What to produce
Only the lines below from the one containing "9. Does another" to the one containing "These close." should be repeated, both included and unchanged.

Data extracted from a collection
::::::

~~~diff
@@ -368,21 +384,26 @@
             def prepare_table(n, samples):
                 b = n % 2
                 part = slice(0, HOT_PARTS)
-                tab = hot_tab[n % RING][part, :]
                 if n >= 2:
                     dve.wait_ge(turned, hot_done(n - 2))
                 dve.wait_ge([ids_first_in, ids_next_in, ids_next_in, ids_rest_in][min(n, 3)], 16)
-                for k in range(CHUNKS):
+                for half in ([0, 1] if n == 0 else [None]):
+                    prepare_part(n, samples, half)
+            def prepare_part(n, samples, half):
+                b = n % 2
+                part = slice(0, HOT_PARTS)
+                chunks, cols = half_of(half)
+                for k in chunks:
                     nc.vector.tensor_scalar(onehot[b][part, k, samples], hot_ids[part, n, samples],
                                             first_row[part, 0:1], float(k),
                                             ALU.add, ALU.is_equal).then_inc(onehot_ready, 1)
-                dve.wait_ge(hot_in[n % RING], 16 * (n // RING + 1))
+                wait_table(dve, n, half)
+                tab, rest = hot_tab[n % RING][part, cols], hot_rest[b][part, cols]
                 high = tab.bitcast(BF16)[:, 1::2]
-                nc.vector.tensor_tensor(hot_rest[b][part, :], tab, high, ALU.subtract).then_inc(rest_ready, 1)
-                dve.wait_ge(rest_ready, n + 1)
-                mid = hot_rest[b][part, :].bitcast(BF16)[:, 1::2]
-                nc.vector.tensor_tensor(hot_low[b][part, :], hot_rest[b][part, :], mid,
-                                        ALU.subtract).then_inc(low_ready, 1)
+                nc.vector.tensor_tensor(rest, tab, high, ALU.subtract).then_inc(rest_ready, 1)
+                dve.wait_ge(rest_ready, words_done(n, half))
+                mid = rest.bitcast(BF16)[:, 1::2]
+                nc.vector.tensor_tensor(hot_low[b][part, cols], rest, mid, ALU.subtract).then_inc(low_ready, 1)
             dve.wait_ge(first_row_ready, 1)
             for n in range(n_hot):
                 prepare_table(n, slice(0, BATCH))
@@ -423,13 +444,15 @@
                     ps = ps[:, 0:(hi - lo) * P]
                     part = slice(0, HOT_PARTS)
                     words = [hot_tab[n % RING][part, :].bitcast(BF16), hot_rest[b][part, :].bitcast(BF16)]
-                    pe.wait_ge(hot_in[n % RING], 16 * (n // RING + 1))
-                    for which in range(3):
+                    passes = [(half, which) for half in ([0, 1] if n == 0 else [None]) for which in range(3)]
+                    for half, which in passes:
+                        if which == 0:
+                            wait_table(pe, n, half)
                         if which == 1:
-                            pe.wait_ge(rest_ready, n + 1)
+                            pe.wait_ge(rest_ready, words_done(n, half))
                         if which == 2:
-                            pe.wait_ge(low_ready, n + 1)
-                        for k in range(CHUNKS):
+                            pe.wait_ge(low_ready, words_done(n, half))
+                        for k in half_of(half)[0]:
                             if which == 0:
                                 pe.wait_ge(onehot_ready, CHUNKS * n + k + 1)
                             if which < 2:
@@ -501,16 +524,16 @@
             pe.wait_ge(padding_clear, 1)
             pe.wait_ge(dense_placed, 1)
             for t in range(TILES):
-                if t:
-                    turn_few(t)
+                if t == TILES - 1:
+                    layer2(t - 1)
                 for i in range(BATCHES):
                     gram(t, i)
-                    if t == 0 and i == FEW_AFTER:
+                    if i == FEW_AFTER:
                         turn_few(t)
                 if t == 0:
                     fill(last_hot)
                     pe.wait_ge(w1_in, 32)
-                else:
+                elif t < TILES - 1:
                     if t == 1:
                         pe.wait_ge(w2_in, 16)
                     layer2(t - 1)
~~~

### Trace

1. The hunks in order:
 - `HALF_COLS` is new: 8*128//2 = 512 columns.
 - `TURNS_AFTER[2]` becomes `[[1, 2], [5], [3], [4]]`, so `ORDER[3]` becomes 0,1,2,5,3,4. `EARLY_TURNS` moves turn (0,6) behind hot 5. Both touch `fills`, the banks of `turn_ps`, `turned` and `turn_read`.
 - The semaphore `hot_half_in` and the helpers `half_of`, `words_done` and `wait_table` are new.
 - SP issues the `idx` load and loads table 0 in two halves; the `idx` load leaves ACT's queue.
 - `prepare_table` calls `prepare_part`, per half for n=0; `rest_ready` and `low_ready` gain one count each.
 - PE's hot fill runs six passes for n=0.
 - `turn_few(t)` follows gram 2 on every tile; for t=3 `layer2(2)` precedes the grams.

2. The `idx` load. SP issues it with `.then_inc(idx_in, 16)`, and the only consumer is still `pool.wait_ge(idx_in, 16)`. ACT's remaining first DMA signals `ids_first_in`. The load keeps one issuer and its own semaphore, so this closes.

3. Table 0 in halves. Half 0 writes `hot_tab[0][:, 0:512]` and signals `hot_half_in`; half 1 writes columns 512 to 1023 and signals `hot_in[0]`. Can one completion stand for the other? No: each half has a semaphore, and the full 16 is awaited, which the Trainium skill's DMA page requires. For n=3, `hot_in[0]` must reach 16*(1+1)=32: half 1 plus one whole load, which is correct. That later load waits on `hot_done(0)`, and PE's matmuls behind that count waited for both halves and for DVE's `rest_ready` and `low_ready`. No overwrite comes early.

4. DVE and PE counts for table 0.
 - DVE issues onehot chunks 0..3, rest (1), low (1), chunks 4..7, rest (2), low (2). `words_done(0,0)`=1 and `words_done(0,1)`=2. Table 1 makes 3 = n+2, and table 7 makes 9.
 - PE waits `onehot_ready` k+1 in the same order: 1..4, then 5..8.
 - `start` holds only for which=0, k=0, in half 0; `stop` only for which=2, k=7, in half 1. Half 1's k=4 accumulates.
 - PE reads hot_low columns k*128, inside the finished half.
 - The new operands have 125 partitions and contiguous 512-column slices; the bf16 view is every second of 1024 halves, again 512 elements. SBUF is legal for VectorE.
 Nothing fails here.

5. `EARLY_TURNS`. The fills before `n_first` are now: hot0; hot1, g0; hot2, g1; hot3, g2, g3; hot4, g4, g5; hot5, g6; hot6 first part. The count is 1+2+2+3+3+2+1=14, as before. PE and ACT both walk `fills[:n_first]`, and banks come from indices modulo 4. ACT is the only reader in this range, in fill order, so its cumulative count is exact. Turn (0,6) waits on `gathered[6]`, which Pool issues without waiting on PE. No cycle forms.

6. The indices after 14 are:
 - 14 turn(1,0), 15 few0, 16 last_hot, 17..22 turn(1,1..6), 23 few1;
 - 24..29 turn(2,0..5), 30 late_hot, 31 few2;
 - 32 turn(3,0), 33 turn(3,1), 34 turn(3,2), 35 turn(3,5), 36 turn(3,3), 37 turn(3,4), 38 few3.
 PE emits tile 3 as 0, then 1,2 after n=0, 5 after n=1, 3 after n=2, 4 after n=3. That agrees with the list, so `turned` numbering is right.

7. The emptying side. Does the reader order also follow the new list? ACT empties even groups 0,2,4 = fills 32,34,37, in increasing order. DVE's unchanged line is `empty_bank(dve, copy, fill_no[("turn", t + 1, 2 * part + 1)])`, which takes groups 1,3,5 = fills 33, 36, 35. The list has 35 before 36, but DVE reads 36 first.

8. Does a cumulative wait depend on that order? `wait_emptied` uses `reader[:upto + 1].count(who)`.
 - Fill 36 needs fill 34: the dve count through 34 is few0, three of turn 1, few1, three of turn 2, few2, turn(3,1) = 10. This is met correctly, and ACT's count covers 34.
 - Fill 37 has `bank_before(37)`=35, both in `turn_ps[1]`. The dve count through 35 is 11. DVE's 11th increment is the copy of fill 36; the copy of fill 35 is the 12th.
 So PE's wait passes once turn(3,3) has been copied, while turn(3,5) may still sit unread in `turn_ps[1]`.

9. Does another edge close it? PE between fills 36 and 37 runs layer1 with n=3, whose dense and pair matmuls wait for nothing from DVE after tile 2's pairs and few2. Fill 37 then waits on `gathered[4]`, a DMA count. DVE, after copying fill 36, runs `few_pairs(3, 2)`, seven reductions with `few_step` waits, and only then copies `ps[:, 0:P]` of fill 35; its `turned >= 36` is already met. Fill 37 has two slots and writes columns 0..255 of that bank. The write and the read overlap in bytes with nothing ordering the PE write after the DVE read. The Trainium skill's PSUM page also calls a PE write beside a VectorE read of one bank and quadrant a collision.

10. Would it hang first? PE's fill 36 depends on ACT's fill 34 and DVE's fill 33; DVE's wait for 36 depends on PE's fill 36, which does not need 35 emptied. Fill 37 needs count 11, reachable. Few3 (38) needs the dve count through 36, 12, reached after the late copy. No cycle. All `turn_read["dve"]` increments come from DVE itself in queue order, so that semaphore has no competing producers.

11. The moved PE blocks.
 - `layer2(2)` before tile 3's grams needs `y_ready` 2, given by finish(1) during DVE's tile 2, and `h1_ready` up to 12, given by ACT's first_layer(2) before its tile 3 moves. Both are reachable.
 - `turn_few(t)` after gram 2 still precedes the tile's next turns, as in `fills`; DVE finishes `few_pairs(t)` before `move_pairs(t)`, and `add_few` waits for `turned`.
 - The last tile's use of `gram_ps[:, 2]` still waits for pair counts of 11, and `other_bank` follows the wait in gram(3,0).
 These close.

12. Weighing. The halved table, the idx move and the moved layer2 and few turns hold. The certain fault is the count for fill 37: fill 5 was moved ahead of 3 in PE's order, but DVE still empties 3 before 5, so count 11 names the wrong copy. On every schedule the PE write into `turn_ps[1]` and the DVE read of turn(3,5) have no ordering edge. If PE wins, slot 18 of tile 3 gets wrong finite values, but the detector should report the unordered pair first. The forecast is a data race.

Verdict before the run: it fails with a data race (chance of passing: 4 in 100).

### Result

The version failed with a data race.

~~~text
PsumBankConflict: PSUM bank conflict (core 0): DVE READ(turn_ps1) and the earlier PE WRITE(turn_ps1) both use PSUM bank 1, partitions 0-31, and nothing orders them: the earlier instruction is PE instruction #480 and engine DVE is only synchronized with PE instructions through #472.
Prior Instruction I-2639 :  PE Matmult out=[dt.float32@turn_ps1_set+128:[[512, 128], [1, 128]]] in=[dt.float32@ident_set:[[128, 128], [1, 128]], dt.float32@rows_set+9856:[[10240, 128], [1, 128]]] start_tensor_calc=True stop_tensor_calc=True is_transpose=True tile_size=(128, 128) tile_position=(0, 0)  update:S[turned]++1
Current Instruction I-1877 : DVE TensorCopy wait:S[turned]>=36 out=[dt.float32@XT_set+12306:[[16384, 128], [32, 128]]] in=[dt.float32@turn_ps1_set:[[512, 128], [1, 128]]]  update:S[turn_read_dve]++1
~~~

::::::

Answer to this exercise
9. Does another edge close it? PE between fills 36 and 37 runs layer1 with n=3, whose dense and pair matmuls wait for nothing from DVE after tile 2's pairs and few2. Fill 37 then waits on `gathered[4]`, a DMA count. DVE, after copying fill 36, runs `few_pairs(3, 2)`, seven reductions with `few_step` waits, and only then copies `ps[:, 0:P]` of fill 35; its `turned >= 36` is already met. Fill 37 has two slots and writes columns 0..255 of that bank. The write and the read overlap in bytes with nothing ordering the PE write after the DVE read. The Trainium skill's PSUM page also calls a PE write beside a VectorE read of one bank and quadrant a collision.

10. Would it hang first? PE's fill 36 depends on ACT's fill 34 and DVE's fill 33; DVE's wait for 36 depends on PE's fill 36, which does not need 35 emptied. Fill 37 needs count 11, reachable. Few3 (38) needs the dve count through 36, 12, reached after the late copy. No cycle. All `turn_read["dve"]` increments come from DVE itself in queue order, so that semaphore has no competing producers.

11. The moved PE blocks.
 - `layer2(2)` before tile 3's grams needs `y_ready` 2, given by finish(1) during DVE's tile 2, and `h1_ready` up to 12, given by ACT's first_layer(2) before its tile 3 moves. Both are reachable.
 - `turn_few(t)` after gram 2 still precedes the tile's next turns, as in `fills`; DVE finishes `few_pairs(t)` before `move_pairs(t)`, and `add_few` waits for `turned`.
 - The last tile's use of `gram_ps[:, 2]` still waits for pair counts of 11, and `other_bank` follows the wait in gram(3,0).
 These close.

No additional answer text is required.